# Work task
In the data below, how many lines contain the string "builder"? Give only the number.

"""

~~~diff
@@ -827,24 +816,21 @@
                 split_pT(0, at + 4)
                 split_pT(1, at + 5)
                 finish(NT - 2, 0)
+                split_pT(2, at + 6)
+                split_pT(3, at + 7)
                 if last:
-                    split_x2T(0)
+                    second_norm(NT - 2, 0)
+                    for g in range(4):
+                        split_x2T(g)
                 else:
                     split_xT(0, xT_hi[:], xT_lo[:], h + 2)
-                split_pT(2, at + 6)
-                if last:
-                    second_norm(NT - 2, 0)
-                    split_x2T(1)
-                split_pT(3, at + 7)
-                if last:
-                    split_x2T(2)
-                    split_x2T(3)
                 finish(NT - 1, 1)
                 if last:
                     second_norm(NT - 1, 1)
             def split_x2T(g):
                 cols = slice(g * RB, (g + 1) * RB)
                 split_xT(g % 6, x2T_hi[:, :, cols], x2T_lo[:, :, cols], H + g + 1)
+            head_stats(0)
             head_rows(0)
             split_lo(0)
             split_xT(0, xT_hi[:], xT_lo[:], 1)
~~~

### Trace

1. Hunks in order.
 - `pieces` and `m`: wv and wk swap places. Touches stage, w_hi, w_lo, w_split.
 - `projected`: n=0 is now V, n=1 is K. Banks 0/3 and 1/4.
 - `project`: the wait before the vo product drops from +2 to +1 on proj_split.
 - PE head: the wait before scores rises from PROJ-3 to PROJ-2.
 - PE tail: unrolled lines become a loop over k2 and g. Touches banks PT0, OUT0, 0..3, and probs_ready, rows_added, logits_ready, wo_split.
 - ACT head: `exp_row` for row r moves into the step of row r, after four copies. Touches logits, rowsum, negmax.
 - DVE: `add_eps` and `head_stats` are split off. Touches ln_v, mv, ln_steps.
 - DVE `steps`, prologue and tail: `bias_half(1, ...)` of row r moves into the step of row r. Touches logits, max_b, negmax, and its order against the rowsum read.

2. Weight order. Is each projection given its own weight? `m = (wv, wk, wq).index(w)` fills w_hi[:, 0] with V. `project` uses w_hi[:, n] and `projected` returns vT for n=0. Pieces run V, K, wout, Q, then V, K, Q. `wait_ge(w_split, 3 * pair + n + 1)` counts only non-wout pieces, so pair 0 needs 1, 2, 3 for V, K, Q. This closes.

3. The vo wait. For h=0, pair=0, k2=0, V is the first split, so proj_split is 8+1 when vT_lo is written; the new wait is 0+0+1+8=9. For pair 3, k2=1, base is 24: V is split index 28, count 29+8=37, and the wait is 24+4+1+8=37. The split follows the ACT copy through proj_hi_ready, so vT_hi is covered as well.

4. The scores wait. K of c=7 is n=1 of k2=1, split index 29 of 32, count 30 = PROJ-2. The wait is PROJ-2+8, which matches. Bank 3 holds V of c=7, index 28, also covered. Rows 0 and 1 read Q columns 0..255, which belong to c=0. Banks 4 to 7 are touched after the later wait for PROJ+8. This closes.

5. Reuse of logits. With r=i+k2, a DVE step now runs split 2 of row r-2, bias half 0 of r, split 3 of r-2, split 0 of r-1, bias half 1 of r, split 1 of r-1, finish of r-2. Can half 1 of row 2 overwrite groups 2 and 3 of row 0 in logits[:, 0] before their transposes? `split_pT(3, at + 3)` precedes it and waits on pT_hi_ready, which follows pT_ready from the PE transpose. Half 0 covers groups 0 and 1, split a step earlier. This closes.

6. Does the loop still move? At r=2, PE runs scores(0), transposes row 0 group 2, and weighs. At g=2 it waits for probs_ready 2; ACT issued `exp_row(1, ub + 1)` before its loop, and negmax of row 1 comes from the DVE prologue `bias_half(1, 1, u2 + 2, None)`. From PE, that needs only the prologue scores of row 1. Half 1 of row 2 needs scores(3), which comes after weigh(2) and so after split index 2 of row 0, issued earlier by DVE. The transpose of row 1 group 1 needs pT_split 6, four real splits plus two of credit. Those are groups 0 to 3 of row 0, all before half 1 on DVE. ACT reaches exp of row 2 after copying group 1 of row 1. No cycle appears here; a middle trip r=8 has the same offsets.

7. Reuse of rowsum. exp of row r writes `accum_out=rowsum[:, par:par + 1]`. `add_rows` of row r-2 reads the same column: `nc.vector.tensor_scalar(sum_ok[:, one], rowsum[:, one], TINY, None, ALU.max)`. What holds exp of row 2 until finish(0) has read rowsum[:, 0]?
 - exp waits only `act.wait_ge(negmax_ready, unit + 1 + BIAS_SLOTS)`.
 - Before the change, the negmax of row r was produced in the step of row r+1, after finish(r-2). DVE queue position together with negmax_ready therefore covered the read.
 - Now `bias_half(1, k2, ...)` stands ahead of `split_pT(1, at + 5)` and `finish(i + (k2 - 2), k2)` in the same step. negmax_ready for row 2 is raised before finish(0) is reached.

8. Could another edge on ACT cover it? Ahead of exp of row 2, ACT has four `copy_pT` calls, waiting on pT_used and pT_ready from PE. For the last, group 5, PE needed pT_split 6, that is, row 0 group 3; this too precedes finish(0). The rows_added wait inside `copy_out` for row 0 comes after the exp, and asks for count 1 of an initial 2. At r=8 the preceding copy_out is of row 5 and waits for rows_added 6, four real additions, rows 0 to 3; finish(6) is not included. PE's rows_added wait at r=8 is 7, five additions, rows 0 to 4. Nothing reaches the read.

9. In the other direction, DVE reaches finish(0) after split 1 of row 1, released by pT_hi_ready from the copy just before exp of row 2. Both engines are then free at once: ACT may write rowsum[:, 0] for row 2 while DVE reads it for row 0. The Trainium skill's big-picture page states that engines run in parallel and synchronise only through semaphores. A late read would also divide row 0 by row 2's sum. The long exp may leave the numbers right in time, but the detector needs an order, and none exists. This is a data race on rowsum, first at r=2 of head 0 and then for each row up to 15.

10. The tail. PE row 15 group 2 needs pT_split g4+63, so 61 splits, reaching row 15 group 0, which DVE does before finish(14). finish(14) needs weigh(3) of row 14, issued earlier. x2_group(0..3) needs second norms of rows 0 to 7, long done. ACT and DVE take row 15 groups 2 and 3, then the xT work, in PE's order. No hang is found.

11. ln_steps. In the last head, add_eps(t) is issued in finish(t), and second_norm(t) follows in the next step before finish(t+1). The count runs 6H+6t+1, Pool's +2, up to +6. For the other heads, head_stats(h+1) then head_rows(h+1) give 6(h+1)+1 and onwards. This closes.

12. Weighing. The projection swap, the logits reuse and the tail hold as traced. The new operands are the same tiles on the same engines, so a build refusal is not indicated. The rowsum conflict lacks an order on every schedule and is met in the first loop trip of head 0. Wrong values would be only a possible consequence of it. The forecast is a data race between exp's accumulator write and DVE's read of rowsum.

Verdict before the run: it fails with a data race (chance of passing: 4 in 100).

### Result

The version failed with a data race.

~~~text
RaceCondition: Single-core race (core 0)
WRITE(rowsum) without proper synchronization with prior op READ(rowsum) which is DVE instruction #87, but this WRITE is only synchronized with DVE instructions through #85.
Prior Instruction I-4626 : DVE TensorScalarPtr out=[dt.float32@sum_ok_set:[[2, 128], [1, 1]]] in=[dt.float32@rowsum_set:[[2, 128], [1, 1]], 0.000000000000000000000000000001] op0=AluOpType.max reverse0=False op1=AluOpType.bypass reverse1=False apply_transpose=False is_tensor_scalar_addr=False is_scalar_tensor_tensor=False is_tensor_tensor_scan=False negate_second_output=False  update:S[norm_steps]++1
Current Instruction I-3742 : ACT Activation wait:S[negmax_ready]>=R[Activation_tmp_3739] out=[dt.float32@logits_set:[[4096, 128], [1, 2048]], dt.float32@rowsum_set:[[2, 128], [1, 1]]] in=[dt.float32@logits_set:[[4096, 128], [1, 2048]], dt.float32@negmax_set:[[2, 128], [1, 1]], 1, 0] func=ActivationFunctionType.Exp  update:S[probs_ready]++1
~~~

"""
"""

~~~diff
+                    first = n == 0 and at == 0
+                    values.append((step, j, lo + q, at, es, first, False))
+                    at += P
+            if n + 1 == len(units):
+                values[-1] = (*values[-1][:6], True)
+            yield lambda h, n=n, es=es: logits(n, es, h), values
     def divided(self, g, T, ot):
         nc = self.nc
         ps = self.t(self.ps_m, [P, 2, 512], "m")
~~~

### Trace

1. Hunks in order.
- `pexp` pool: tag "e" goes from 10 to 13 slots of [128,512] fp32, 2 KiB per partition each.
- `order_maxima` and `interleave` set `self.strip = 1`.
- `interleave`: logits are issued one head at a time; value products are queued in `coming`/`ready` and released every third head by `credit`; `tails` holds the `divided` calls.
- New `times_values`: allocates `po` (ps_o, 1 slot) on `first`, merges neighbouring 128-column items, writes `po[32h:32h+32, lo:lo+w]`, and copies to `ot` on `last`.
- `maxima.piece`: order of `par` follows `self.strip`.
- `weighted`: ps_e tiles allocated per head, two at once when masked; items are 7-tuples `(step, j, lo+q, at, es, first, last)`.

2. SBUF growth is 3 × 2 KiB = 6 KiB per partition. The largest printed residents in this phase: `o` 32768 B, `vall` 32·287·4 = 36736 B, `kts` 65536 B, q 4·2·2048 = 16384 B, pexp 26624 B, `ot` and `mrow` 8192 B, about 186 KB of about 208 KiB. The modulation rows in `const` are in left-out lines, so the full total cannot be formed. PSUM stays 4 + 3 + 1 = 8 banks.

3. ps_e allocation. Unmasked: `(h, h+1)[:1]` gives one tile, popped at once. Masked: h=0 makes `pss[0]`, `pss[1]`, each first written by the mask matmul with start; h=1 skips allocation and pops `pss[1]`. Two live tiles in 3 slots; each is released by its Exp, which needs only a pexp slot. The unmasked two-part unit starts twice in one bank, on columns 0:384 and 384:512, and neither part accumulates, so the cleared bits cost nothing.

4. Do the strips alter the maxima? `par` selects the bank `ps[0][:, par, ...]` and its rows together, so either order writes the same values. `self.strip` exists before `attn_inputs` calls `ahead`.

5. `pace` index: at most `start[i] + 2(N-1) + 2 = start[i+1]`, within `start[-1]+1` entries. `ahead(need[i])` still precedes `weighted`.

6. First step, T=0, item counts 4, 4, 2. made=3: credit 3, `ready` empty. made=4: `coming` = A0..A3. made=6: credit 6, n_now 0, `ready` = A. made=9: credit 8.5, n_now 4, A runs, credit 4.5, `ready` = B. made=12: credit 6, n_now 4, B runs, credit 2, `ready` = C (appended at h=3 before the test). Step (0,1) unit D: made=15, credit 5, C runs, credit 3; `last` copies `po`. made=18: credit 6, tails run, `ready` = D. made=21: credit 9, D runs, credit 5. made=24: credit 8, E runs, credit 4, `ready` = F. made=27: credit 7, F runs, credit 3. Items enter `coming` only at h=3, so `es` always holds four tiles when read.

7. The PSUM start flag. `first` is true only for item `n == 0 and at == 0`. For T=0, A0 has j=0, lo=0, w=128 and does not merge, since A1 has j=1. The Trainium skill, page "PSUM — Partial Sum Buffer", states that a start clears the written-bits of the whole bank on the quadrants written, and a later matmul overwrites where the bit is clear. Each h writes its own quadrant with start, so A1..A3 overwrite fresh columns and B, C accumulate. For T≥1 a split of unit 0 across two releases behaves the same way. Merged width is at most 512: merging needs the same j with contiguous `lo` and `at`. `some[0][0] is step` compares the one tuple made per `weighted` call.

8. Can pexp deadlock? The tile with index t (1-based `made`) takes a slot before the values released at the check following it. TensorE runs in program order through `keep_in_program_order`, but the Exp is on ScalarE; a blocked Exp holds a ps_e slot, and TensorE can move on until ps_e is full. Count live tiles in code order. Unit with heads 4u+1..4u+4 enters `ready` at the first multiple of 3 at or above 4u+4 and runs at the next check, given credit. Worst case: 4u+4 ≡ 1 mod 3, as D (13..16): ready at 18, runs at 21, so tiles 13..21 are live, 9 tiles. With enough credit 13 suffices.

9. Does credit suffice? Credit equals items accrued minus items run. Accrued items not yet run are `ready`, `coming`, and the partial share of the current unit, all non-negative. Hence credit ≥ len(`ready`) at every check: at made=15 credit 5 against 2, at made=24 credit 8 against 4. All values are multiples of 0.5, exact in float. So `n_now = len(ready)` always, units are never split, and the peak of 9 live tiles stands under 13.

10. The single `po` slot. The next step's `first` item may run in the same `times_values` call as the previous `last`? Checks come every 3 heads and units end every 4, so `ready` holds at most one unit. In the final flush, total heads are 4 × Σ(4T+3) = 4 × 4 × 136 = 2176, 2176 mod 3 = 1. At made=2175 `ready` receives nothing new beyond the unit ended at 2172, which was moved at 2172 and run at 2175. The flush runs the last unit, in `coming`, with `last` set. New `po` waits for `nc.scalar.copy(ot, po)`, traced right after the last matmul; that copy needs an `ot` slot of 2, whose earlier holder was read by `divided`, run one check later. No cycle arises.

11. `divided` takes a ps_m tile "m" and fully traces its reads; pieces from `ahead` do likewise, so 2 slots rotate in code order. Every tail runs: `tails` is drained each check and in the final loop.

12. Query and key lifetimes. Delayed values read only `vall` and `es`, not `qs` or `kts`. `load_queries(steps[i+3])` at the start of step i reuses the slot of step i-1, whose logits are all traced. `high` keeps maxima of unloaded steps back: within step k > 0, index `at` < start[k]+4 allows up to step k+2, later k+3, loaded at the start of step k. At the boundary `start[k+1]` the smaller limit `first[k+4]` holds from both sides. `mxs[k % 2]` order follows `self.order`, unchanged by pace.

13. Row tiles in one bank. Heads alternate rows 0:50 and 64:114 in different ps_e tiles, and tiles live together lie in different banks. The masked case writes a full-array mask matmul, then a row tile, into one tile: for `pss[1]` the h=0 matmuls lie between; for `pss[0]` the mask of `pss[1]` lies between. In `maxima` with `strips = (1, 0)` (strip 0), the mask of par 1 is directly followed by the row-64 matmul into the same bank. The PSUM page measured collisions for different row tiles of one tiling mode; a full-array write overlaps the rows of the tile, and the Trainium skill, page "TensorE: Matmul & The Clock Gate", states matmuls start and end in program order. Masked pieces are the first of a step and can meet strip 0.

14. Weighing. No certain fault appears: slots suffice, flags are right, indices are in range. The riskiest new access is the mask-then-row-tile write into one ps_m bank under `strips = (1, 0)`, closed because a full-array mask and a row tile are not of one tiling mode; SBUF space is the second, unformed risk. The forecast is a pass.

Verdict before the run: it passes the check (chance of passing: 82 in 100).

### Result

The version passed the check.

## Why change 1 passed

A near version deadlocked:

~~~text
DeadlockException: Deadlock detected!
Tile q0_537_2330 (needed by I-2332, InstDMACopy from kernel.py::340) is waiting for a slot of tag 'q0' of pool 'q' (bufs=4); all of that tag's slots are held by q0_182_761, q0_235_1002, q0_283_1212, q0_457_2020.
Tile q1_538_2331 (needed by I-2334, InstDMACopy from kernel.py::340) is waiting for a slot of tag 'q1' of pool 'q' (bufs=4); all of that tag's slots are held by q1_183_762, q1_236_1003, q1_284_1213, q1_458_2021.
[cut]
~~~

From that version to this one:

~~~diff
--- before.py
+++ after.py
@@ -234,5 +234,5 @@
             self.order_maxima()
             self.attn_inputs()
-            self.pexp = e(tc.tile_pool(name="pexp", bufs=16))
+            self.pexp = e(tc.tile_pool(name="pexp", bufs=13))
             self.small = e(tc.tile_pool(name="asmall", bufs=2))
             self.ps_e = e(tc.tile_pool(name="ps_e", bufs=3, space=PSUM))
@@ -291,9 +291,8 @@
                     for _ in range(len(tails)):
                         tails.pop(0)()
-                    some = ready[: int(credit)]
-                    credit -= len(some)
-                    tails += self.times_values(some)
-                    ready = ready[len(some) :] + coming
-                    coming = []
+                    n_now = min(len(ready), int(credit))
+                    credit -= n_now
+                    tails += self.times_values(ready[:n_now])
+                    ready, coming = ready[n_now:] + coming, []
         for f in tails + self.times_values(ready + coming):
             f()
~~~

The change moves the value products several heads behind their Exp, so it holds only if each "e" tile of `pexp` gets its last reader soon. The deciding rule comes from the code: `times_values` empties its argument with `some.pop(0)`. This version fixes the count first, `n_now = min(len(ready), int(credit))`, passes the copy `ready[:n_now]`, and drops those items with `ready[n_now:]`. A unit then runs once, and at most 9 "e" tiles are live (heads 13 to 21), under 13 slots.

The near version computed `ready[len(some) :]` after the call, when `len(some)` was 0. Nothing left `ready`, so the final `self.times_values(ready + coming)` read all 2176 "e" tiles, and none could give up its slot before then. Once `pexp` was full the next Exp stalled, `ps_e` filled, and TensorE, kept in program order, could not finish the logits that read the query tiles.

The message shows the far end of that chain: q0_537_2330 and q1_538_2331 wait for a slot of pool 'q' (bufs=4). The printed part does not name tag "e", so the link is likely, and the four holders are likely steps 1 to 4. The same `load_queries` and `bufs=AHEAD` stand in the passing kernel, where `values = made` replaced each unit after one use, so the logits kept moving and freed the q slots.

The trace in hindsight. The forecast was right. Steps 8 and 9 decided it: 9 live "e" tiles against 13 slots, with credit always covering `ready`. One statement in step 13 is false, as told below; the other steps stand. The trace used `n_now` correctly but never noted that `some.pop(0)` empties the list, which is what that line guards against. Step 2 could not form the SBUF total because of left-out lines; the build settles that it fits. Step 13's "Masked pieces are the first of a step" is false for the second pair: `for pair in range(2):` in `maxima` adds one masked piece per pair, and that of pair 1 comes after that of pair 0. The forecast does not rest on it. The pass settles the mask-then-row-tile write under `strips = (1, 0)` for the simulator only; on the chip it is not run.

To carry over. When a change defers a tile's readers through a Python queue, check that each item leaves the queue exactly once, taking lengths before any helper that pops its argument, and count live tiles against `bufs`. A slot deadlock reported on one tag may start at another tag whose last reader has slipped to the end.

"""
"""

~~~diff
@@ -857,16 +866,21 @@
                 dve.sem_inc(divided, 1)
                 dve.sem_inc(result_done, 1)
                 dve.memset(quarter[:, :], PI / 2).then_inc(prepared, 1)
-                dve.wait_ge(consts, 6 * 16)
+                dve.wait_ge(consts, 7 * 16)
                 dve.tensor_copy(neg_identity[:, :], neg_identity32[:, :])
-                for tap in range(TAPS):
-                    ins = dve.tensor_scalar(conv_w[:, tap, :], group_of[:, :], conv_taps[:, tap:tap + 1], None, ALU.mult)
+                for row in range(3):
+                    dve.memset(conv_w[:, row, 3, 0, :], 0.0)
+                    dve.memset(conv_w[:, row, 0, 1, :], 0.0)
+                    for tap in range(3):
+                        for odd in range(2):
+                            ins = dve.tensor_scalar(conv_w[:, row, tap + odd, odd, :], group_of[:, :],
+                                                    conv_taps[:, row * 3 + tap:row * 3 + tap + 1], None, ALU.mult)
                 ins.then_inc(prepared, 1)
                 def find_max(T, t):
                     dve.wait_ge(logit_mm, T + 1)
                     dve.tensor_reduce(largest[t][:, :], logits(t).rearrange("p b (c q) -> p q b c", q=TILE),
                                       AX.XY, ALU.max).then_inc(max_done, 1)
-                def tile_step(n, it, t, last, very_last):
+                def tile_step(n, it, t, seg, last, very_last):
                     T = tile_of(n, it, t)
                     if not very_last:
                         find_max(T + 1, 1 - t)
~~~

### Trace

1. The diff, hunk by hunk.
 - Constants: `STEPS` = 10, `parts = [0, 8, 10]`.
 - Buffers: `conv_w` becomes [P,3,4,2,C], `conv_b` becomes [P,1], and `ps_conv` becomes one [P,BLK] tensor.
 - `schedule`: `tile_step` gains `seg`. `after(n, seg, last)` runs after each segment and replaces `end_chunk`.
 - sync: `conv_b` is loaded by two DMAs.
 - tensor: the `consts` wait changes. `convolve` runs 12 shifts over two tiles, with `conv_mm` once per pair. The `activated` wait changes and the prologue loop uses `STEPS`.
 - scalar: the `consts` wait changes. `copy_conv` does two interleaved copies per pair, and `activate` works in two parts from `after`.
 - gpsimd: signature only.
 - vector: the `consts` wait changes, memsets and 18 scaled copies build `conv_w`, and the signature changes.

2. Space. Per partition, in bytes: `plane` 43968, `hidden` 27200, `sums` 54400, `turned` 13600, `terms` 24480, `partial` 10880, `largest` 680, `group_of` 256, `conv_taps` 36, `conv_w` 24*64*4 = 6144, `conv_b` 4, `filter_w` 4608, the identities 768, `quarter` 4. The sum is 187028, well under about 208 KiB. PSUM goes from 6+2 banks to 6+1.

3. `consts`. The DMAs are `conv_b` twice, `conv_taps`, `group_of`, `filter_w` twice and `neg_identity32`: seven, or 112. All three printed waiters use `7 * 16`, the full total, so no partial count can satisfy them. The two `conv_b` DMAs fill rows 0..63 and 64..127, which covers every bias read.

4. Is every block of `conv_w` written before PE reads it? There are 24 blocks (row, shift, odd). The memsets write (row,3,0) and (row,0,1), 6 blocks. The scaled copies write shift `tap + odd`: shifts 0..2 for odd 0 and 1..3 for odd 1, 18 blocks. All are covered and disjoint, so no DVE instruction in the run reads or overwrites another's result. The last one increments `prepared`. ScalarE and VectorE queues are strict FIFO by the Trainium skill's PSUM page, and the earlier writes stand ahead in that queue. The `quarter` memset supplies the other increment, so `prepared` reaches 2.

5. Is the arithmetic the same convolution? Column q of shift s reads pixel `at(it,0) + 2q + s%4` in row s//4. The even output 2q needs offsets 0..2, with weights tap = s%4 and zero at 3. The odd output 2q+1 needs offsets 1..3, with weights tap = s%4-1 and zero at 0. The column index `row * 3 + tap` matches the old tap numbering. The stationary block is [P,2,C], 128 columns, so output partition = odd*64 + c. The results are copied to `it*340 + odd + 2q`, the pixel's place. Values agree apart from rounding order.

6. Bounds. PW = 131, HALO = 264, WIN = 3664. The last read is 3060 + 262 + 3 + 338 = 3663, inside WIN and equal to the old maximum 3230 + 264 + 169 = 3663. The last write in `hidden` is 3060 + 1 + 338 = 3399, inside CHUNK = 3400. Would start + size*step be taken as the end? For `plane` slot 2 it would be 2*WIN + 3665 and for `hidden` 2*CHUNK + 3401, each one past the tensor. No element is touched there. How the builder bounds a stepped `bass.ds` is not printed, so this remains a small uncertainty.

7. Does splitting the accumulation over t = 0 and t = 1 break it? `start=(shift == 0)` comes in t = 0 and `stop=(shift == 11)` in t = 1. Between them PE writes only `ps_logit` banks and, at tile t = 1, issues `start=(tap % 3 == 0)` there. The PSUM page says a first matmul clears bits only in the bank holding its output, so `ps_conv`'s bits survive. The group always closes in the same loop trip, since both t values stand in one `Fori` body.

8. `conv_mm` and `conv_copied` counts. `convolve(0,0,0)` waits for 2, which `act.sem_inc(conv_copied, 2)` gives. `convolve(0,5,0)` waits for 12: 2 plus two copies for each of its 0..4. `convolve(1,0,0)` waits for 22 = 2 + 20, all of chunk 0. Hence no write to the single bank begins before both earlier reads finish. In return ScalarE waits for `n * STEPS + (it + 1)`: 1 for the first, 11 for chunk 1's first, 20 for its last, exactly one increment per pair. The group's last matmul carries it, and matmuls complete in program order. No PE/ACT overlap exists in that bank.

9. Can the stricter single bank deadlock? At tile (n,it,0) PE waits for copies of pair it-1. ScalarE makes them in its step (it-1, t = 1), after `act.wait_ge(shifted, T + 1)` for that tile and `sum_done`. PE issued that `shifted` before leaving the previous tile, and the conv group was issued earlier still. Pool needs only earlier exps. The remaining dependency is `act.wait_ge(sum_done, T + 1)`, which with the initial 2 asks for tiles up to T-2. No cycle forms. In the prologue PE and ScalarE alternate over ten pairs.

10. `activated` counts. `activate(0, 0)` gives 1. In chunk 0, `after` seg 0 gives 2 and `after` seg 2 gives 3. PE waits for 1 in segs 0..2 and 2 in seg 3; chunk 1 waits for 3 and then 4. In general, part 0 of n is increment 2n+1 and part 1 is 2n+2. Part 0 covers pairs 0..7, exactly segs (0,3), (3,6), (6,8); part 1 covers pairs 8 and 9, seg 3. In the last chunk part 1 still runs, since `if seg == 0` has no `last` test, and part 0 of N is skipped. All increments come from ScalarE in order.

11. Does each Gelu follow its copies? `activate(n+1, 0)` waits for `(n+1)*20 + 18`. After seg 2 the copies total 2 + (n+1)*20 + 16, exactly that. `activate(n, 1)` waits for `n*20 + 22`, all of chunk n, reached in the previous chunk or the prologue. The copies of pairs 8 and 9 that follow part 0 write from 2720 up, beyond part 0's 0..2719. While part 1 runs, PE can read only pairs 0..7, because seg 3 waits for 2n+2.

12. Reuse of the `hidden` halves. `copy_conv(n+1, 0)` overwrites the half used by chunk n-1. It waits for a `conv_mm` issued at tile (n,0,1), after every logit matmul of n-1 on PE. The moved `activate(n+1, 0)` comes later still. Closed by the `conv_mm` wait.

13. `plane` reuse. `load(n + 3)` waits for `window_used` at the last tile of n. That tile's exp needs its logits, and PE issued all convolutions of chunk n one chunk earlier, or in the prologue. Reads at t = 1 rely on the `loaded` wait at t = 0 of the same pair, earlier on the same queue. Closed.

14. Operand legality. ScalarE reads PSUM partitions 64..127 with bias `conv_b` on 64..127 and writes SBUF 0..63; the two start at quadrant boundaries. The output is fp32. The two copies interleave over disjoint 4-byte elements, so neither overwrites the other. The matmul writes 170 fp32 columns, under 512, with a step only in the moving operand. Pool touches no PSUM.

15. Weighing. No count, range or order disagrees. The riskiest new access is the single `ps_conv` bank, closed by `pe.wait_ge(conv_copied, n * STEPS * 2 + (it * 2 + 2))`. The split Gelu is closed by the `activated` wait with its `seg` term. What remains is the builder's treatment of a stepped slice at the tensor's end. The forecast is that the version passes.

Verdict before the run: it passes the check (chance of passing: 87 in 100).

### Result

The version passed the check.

"""

# Output of the task
2